● WORK REQUEST: Scan the lines below; pull out those with "rowmaxT".

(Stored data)
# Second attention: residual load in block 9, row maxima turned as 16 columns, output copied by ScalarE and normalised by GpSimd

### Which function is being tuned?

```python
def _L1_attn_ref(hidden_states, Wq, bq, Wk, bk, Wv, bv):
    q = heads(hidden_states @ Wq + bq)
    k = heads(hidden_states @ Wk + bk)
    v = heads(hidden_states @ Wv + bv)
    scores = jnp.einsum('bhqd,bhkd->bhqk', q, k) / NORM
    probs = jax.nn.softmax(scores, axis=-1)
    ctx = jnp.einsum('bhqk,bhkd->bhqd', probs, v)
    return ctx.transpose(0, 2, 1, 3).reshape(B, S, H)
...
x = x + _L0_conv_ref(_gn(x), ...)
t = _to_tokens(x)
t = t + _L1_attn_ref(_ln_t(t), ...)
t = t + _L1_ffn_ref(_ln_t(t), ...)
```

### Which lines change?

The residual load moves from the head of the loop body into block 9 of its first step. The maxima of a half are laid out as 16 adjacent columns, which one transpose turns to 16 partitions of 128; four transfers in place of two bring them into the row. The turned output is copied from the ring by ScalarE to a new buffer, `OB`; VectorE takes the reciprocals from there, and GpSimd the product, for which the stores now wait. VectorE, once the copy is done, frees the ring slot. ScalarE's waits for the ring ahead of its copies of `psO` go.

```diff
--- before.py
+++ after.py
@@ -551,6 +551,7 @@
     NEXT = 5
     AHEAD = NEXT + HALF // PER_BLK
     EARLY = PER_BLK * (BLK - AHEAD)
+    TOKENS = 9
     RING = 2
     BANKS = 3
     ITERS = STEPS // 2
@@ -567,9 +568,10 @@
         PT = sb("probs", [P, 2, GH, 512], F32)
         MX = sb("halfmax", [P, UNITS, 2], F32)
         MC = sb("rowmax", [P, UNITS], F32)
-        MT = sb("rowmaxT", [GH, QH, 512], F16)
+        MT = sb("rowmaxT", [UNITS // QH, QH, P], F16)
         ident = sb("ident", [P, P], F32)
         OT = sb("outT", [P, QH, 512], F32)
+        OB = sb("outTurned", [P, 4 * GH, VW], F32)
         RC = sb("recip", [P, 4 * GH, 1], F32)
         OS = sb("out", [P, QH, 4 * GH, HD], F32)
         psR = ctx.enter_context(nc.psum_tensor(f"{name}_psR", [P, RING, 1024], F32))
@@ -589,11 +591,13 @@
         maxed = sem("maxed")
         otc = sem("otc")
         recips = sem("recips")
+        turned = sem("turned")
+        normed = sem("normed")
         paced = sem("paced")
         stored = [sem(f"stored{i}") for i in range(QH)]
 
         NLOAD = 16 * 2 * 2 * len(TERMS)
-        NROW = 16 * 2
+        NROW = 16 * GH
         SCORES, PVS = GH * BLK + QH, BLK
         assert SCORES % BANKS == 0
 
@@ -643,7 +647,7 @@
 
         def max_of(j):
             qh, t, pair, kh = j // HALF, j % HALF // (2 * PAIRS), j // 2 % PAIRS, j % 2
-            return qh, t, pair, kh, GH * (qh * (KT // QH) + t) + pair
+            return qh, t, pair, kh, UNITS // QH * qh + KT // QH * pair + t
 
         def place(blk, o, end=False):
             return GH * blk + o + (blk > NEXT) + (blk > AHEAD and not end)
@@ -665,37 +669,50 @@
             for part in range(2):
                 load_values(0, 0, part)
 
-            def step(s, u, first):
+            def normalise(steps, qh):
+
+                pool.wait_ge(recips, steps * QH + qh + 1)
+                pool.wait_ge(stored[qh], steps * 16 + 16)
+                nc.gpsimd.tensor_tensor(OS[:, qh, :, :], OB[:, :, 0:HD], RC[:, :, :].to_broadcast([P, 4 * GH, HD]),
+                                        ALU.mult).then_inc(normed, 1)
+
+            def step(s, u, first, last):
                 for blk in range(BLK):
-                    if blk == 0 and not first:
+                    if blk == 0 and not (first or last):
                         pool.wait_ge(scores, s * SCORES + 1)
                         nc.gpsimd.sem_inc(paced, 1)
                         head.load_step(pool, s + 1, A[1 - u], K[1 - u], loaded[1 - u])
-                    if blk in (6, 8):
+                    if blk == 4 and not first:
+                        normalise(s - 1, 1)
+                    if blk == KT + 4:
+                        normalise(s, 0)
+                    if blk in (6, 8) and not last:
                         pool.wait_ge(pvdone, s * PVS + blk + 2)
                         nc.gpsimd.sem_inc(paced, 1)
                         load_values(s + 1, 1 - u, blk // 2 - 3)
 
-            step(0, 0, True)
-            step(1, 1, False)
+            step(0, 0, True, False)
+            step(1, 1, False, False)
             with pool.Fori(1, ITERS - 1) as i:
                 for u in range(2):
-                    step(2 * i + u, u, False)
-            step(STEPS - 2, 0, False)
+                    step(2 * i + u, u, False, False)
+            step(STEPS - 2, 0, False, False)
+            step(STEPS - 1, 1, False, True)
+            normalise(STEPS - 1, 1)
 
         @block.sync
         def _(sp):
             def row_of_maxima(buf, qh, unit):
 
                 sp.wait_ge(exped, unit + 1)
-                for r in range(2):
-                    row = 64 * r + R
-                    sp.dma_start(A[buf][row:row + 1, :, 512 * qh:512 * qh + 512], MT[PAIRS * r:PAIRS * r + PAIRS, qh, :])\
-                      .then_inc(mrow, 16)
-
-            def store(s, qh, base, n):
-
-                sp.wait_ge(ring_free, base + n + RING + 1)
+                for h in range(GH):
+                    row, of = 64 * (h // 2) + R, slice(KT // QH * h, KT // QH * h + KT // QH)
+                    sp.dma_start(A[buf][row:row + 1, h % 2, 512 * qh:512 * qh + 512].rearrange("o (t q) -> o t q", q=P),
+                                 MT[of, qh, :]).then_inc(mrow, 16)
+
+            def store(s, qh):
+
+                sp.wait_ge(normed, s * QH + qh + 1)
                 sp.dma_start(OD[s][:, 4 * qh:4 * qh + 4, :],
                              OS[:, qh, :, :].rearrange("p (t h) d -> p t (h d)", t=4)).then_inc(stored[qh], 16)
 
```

* * *

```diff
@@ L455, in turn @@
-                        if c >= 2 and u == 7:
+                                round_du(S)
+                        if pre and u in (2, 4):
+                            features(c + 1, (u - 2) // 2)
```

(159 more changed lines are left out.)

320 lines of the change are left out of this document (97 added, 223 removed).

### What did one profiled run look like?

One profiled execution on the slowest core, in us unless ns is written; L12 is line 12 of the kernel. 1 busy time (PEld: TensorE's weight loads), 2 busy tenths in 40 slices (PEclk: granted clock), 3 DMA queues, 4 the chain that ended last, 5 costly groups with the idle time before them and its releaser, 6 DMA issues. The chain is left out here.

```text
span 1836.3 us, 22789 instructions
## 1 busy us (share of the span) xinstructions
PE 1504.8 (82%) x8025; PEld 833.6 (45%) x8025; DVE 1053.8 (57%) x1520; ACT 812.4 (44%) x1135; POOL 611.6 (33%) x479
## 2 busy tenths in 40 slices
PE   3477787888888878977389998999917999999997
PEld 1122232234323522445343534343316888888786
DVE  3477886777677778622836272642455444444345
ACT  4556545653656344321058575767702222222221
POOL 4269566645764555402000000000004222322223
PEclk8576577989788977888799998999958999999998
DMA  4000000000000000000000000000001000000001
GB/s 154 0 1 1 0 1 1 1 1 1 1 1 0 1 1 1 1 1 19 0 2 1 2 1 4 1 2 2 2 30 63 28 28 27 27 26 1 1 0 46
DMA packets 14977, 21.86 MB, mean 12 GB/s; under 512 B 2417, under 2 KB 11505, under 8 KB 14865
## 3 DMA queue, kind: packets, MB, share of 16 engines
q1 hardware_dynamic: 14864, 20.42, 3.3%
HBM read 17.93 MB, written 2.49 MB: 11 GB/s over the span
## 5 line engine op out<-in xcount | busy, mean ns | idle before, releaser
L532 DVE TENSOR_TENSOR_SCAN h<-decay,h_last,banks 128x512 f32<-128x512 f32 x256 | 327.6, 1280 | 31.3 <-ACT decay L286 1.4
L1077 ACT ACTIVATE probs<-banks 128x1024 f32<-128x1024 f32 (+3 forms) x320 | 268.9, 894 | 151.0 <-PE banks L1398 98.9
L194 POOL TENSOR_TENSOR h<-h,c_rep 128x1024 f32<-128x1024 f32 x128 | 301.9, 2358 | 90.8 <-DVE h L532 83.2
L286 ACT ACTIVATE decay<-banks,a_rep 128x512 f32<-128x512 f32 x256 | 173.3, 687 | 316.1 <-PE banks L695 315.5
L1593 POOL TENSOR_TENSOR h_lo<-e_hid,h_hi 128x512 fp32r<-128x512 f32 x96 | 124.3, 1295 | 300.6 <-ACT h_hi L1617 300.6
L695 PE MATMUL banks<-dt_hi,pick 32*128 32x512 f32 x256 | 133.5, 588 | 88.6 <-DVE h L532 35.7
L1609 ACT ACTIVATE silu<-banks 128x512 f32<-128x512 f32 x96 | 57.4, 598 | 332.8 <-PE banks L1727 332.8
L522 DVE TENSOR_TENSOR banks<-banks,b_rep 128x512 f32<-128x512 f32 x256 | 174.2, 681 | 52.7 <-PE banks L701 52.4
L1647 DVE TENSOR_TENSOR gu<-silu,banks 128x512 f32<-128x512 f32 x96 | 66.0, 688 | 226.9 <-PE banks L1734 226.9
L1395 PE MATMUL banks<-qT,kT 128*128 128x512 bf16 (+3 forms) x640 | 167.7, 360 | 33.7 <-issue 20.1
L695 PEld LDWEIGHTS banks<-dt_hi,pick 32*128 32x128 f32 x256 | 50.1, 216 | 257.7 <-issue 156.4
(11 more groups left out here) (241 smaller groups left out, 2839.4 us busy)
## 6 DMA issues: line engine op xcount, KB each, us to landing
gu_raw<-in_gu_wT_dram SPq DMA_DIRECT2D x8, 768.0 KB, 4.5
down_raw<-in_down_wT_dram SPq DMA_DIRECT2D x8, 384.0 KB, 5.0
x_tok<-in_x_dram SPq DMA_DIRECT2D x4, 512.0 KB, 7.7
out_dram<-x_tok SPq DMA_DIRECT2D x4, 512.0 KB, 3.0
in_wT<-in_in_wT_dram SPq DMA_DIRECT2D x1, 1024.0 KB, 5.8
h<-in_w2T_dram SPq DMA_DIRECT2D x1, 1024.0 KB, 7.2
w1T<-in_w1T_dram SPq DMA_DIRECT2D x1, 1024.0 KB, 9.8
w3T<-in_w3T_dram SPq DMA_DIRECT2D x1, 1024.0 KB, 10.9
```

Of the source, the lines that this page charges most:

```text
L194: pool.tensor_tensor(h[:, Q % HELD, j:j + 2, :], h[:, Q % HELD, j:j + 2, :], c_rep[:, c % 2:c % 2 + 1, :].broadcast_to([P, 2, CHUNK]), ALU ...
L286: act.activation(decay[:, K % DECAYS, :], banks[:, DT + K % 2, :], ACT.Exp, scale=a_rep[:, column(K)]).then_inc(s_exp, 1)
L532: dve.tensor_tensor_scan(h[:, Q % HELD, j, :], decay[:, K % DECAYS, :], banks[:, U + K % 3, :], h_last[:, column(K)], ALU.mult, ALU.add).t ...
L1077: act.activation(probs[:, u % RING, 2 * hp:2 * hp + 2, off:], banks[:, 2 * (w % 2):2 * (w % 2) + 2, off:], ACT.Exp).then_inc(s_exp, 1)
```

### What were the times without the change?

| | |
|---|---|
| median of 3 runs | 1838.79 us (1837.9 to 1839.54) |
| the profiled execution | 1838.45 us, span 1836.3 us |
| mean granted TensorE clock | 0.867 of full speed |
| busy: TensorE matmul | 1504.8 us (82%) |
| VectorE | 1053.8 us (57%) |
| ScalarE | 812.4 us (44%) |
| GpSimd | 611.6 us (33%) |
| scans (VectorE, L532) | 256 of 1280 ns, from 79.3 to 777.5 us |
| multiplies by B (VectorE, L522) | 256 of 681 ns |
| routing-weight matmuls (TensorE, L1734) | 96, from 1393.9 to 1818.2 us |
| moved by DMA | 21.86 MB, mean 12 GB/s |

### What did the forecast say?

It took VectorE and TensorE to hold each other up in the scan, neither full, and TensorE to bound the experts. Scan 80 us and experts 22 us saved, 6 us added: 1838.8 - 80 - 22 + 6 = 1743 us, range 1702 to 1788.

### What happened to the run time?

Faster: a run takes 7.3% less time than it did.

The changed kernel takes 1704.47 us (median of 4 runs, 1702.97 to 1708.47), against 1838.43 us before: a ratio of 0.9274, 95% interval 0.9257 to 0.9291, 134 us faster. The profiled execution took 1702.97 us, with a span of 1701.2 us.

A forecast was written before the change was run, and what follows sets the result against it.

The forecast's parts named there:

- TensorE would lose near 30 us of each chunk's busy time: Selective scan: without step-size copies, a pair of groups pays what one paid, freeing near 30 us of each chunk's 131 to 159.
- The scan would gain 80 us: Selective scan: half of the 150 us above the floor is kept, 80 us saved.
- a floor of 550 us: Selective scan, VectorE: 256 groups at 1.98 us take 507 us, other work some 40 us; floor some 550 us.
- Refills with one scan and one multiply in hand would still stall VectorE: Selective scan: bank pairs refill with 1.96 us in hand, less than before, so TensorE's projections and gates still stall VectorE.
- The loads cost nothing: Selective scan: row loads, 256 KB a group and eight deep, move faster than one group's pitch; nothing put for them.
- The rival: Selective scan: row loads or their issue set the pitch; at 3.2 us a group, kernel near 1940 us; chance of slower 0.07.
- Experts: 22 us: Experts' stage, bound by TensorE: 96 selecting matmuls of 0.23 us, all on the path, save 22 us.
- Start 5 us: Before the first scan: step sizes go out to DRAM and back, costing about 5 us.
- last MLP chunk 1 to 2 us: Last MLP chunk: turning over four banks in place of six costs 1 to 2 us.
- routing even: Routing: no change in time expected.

● EXPECTED OUTPUT:
-        MT = sb("rowmaxT", [GH, QH, 512], F16)
+        MT = sb("rowmaxT", [UNITS // QH, QH, P], F16)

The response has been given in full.